What Tina and Kevin have done is form a solving circle. Inside that circle, described in chapter 5, they no longer try to change the
other; everything they choose to do is based on how it will affect their marriage. They talk everything over, and if something has any chance of harming their marriage, they don’t do it. As a married couple, they now know that it is no longer how what one spouse says affects the other, it is how it will or could affect the marriage.

This doesn’t mean Tina and Kevin have no disagreements. It means that they have a tool to deal with disagreements before they escalate into separating them from each other. They understand that when they make a choice in favor of the marriage, it may not necessarily be the choice either of them would make for himself or herself if they were not married. But they are married, it is a reality, and it is not the same as being single. But they also work hard to understand each other’s need for a life outside the marriage. There are obvious sexual and social restrictions on that life, but within those restrictions they do not have to be Siamese twins. Each will bend over backward not to restrict the other from having a life separate from the marriage to the point of encouraging each other to do so.

For example, Kevin is an avid runner; every day, rain or shine, he needs to run. Tina is interested in the theater; she needs time to do her community theater work. They have agreed to give each other that time, and it works fine. He runs, she acts, and neither has to fear that the other disapproves. Since success in life is dependent on good relationships, they have learned to apply choice theory to their lives outside the marriage, and it has been effective there, too. Kevin is much more successful as the school disciplinarian using choice theory, and Tina is more successful using it with the students in her drama classes. With choice theory and the solving circle, they feel free to talk to each other about anything anytime because they have agreed that the marriage takes precedence over what each wants individually.

I am sure that many of you may have a few
Yes buts
to add to the rosy picture I have painted of this marriage. You may think it is too ideal, that with no conflict they will soon get bored and fall out of love. If much of the joy of an external control marriage is
making up after a fight, a choice theory marriage lacks that pleasure. Choice theory does not guarantee a wonderful marriage; it guarantees a way to deal with the problems that will come up in the best marriages. If a good marriage goes sour, it is much more often because one or both partners have reverted to external control psychology than because getting along well together is so boring.

We should never forget creativity. It is the best antidote to boredom that humans have yet discovered. Most of us fear being creative because we are afraid that something new will be criticized, a common practice in an external control relationship in which one or the other partner is always looking to find fault. Couples who have moved to choice theory have no such fears. Because of the freedom in the relationship, they are always willing to try to enlist their creative systems anytime things begin to get stale or predictable. They are not afraid to talk about doing new things both together and separately. The circle provides a safe place to be creative.
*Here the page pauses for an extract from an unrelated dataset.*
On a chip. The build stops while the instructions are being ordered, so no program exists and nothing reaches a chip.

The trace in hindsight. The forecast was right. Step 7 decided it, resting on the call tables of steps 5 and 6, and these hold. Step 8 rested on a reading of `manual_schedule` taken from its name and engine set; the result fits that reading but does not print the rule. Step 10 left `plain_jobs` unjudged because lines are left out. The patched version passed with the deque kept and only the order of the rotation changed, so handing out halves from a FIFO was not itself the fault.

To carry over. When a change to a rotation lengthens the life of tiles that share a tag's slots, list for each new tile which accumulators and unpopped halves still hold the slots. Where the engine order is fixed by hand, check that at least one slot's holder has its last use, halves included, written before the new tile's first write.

To keep long-term sex satisfying, the couple must have the freedom to communicate without fear. If they can’t talk, how can they solve the usual sexual problem of a lasting marriage, which is always some variation of
Let’s do something a little different the next time we make love
? Even in a good marriage, sex, like any other repetitive behavior, easily gets stale. If the couple does it when they are tired, without consideration of what the other wants, and without agreeing on the preliminaries or if they believe that married sex can’t be exciting, sex starts to fade away. Our genes have provided us with one of the most enjoyable of all opportunities, but many couples are unable or unwilling—it’s really the same thing—to take advantage of this opportunity.